** Opening Dataset records block **

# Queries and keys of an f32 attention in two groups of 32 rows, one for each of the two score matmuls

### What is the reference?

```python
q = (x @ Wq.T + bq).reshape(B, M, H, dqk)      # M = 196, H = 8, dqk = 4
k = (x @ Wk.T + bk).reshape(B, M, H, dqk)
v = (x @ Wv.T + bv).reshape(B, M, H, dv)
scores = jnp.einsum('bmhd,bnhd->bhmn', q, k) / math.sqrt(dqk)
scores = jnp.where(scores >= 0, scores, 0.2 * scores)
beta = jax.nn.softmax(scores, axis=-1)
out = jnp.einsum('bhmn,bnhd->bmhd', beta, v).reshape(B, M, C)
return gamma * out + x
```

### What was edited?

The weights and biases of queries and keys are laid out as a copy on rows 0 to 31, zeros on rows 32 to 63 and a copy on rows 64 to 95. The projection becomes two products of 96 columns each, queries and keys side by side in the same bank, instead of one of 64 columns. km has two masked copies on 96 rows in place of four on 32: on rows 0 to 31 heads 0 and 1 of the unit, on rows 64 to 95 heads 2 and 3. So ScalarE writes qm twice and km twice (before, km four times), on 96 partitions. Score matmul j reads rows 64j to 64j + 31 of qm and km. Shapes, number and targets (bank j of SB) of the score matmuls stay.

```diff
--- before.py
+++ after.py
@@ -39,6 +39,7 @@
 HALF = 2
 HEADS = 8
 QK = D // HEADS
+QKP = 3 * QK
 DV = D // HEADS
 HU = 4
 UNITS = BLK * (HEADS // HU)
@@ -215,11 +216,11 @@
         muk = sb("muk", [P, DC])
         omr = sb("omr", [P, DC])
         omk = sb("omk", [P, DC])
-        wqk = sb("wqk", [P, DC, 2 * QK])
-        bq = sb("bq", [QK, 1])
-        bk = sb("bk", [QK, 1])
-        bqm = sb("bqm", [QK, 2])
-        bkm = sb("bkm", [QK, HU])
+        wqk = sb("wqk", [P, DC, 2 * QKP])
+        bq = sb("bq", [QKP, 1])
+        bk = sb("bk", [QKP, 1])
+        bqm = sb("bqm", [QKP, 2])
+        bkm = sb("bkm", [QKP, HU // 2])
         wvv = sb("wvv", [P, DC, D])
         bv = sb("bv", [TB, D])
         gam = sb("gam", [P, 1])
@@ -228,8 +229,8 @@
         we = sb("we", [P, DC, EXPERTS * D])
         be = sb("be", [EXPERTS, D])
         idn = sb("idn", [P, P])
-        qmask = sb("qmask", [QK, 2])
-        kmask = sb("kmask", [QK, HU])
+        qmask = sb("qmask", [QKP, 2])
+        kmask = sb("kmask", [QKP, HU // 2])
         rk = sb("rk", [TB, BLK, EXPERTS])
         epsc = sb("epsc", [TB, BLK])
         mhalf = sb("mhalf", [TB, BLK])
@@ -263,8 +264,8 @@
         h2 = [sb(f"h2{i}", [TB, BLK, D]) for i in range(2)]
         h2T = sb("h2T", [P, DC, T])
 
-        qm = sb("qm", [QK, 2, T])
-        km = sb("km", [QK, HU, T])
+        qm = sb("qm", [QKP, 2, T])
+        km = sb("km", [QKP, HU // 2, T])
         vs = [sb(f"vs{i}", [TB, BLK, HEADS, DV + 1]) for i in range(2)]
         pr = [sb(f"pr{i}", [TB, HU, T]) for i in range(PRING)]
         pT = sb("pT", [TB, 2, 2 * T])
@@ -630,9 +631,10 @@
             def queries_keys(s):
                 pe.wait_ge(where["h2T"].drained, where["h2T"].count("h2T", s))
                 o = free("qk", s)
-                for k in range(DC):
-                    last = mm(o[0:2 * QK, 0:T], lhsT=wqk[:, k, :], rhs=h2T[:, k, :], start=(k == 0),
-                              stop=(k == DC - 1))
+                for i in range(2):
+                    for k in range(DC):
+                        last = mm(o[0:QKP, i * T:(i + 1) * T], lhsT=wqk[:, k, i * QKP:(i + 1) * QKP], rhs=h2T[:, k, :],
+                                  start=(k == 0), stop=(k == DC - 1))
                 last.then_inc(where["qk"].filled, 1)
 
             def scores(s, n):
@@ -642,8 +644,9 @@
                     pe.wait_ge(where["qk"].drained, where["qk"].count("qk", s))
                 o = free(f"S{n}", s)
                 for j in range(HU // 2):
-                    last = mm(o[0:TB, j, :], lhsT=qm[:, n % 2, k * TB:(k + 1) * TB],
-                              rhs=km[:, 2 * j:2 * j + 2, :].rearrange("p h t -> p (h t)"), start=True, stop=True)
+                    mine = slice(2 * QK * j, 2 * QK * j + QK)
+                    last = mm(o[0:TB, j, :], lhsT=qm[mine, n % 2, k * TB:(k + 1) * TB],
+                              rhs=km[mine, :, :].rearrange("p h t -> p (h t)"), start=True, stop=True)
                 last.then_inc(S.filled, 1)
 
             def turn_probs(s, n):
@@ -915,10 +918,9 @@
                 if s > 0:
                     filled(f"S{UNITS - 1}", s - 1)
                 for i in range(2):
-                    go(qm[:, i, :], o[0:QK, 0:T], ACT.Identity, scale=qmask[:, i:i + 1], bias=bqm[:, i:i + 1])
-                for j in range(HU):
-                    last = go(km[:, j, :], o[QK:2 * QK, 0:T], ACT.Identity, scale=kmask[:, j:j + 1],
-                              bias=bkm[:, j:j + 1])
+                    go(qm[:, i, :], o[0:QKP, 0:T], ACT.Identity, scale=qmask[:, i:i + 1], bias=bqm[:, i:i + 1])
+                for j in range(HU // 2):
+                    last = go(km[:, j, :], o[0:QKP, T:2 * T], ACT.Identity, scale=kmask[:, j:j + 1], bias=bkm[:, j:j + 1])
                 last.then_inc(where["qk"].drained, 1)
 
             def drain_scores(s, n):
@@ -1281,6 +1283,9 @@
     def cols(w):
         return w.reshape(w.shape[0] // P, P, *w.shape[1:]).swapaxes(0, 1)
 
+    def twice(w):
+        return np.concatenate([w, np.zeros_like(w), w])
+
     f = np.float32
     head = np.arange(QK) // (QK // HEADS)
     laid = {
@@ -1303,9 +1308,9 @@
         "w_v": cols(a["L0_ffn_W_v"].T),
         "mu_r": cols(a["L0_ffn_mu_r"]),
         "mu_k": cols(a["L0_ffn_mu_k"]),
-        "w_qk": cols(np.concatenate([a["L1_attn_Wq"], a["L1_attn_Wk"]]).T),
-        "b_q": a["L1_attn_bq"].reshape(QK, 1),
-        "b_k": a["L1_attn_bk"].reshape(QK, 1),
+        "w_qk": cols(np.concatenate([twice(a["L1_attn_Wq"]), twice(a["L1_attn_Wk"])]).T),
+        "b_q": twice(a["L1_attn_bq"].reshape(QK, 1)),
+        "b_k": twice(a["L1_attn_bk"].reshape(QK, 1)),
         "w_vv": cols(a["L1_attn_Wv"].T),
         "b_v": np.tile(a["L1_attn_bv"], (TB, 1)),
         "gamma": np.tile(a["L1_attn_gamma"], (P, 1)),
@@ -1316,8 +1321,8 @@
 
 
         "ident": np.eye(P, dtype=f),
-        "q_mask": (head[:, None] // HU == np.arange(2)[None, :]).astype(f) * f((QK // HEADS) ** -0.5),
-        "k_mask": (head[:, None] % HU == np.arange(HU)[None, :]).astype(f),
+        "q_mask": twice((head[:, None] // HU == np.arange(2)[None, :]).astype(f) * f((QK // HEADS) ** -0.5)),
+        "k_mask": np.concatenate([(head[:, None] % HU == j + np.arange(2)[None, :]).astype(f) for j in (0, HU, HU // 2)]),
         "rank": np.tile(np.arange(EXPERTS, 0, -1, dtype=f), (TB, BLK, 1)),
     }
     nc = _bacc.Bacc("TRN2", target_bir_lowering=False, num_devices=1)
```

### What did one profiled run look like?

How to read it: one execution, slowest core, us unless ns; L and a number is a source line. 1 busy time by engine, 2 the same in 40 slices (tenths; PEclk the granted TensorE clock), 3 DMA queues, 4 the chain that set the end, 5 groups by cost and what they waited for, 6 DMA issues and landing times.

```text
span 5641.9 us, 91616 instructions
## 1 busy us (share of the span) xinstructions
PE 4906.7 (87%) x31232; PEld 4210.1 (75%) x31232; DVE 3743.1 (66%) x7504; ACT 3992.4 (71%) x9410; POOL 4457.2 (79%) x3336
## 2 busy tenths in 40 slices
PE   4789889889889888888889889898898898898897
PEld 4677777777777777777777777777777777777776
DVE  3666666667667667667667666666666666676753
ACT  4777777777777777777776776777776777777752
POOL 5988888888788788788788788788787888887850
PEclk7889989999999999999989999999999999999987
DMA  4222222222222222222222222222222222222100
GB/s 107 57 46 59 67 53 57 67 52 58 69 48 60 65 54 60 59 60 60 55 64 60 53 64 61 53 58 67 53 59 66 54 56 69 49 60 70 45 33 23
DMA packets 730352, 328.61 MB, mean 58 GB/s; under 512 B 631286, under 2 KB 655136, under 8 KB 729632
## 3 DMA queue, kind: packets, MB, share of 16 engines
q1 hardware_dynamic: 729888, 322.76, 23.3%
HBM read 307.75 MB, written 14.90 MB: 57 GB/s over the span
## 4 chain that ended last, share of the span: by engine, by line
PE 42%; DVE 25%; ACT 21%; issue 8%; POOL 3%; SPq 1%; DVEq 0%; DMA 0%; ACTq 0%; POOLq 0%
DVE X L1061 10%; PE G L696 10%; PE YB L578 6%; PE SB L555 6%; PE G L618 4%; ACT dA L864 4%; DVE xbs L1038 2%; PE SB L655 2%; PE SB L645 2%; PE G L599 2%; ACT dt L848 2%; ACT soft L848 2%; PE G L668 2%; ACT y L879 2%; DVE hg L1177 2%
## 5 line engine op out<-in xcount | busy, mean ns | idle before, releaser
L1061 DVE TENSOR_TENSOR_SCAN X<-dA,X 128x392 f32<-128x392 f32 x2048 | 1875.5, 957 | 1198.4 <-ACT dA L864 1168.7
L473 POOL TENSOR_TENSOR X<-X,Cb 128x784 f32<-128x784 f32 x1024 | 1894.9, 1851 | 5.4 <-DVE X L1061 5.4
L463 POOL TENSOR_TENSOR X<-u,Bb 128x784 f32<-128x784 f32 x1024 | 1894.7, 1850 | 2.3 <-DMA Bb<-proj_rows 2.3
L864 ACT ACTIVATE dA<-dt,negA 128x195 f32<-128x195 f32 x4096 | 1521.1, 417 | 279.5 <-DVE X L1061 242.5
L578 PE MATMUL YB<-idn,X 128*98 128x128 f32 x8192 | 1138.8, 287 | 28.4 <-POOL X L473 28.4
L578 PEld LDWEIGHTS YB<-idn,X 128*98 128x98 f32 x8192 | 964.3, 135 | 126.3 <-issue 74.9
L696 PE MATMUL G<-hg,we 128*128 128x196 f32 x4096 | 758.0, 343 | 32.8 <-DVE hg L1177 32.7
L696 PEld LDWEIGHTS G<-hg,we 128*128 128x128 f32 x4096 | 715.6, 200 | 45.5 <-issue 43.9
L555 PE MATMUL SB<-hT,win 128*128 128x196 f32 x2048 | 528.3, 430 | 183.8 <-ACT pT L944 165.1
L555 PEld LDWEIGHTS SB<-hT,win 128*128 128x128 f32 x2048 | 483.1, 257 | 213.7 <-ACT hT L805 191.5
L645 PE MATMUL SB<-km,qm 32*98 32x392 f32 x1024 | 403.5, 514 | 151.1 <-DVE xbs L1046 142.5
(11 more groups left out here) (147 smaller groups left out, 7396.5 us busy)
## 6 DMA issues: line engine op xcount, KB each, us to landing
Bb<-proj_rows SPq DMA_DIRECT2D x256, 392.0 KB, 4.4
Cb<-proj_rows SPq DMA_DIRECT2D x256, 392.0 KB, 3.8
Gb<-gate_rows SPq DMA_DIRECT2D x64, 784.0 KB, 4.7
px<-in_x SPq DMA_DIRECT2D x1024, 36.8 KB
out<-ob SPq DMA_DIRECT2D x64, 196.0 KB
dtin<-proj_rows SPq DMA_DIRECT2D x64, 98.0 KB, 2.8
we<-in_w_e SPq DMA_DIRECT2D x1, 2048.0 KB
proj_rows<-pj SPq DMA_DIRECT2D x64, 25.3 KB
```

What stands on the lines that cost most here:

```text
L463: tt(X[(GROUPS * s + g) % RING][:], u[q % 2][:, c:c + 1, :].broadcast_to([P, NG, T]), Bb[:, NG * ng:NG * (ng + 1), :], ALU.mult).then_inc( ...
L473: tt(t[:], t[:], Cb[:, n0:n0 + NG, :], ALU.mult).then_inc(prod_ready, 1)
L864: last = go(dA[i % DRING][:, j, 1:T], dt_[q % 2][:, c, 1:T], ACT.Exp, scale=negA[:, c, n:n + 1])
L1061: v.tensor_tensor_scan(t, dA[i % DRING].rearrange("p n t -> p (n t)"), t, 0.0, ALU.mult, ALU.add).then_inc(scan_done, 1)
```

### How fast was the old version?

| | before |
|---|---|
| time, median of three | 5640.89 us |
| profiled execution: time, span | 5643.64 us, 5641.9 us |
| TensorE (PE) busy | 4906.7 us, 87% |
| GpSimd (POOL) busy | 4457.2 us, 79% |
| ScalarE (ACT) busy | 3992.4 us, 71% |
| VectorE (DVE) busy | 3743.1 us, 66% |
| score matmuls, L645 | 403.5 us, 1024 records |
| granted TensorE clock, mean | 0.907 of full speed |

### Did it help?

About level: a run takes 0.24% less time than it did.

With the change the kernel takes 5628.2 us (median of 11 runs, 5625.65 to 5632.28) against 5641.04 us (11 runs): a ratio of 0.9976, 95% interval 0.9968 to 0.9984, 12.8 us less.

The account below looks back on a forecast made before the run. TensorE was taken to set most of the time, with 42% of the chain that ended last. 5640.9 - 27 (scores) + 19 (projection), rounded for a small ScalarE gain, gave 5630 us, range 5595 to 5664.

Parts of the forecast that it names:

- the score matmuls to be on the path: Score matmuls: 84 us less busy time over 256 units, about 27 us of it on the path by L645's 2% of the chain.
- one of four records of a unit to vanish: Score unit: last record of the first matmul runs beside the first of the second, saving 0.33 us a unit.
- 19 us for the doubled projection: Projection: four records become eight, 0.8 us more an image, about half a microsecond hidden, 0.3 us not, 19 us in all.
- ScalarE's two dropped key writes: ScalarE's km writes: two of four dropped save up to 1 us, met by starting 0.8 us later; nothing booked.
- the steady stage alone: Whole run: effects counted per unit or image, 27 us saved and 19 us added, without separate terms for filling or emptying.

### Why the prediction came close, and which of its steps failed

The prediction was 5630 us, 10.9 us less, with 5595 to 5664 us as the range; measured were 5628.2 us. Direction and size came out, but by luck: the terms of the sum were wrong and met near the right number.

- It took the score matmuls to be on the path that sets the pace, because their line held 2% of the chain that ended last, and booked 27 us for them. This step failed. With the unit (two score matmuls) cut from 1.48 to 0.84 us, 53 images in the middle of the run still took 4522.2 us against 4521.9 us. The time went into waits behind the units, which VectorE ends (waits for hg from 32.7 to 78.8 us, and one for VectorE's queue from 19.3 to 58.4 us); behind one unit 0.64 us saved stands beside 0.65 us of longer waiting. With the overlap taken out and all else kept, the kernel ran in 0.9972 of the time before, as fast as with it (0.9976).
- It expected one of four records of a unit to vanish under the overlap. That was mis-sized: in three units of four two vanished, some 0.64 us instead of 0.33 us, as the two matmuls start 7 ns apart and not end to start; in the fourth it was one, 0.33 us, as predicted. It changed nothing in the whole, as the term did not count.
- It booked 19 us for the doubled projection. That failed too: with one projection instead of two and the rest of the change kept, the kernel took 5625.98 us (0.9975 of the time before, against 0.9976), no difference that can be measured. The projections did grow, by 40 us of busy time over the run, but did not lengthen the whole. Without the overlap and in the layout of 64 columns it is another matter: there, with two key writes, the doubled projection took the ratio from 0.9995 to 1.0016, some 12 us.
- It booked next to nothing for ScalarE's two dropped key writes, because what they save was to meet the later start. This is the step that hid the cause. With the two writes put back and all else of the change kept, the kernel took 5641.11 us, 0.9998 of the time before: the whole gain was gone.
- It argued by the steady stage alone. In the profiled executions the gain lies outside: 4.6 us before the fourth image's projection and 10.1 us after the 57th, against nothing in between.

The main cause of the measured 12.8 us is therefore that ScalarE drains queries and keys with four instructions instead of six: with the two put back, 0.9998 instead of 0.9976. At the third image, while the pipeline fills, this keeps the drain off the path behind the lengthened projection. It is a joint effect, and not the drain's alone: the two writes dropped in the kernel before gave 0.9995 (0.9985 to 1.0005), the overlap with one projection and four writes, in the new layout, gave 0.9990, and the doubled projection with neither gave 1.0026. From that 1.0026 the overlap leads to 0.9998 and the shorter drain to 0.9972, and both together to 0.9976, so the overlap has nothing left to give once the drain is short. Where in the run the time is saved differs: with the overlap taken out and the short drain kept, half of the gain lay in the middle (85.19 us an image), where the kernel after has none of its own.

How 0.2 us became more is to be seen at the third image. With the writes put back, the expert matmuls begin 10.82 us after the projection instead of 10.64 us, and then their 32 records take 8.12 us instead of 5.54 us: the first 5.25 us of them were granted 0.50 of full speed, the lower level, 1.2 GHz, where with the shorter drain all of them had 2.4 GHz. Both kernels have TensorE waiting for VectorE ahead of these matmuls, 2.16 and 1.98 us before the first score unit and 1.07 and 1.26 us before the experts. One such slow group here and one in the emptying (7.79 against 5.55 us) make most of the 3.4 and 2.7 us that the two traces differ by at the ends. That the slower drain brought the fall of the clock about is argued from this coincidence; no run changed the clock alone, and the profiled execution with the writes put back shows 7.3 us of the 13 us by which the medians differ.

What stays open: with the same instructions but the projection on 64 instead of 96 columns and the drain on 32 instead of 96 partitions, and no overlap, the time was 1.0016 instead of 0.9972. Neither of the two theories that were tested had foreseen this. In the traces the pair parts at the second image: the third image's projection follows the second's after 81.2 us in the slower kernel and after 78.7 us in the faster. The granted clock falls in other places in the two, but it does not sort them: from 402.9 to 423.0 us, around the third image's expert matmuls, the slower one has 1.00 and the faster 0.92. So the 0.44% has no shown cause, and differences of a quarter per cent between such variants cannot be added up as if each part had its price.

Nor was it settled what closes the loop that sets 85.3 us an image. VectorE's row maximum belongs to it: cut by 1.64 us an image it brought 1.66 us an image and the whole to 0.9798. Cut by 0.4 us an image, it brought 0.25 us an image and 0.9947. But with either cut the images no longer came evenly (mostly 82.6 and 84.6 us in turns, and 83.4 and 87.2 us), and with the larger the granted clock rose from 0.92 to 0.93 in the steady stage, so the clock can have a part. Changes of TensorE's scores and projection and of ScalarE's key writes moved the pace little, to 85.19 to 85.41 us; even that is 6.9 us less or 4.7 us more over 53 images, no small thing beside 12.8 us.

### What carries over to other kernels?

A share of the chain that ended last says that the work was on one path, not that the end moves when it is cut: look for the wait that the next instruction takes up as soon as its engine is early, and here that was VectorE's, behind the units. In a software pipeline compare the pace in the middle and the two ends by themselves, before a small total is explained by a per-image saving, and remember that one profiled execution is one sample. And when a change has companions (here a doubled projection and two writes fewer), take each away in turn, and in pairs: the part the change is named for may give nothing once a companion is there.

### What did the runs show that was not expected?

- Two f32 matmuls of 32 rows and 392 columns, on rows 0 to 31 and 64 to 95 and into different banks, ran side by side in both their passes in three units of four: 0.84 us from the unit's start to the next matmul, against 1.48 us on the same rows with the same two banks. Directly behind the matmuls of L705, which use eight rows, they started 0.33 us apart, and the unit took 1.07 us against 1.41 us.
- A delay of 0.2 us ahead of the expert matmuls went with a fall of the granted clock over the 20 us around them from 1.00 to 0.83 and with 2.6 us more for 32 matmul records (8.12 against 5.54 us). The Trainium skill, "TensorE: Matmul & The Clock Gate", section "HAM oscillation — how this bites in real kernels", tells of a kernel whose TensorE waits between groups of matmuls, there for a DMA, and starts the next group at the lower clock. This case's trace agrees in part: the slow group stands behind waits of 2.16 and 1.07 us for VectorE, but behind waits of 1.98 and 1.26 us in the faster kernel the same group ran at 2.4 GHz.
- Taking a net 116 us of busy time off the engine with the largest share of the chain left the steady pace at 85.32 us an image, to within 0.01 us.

** Closing Dataset records block **

# What the exercise asks
Return every line above in which the string "einsum" occurs.

# Written solution
scores = jnp.einsum('bmhd,bnhd->bhmn', q, k) / math.sqrt(dqk)
out = jnp.einsum('bhmn,bnhd->bmhd', beta, v).reshape(B, M, C)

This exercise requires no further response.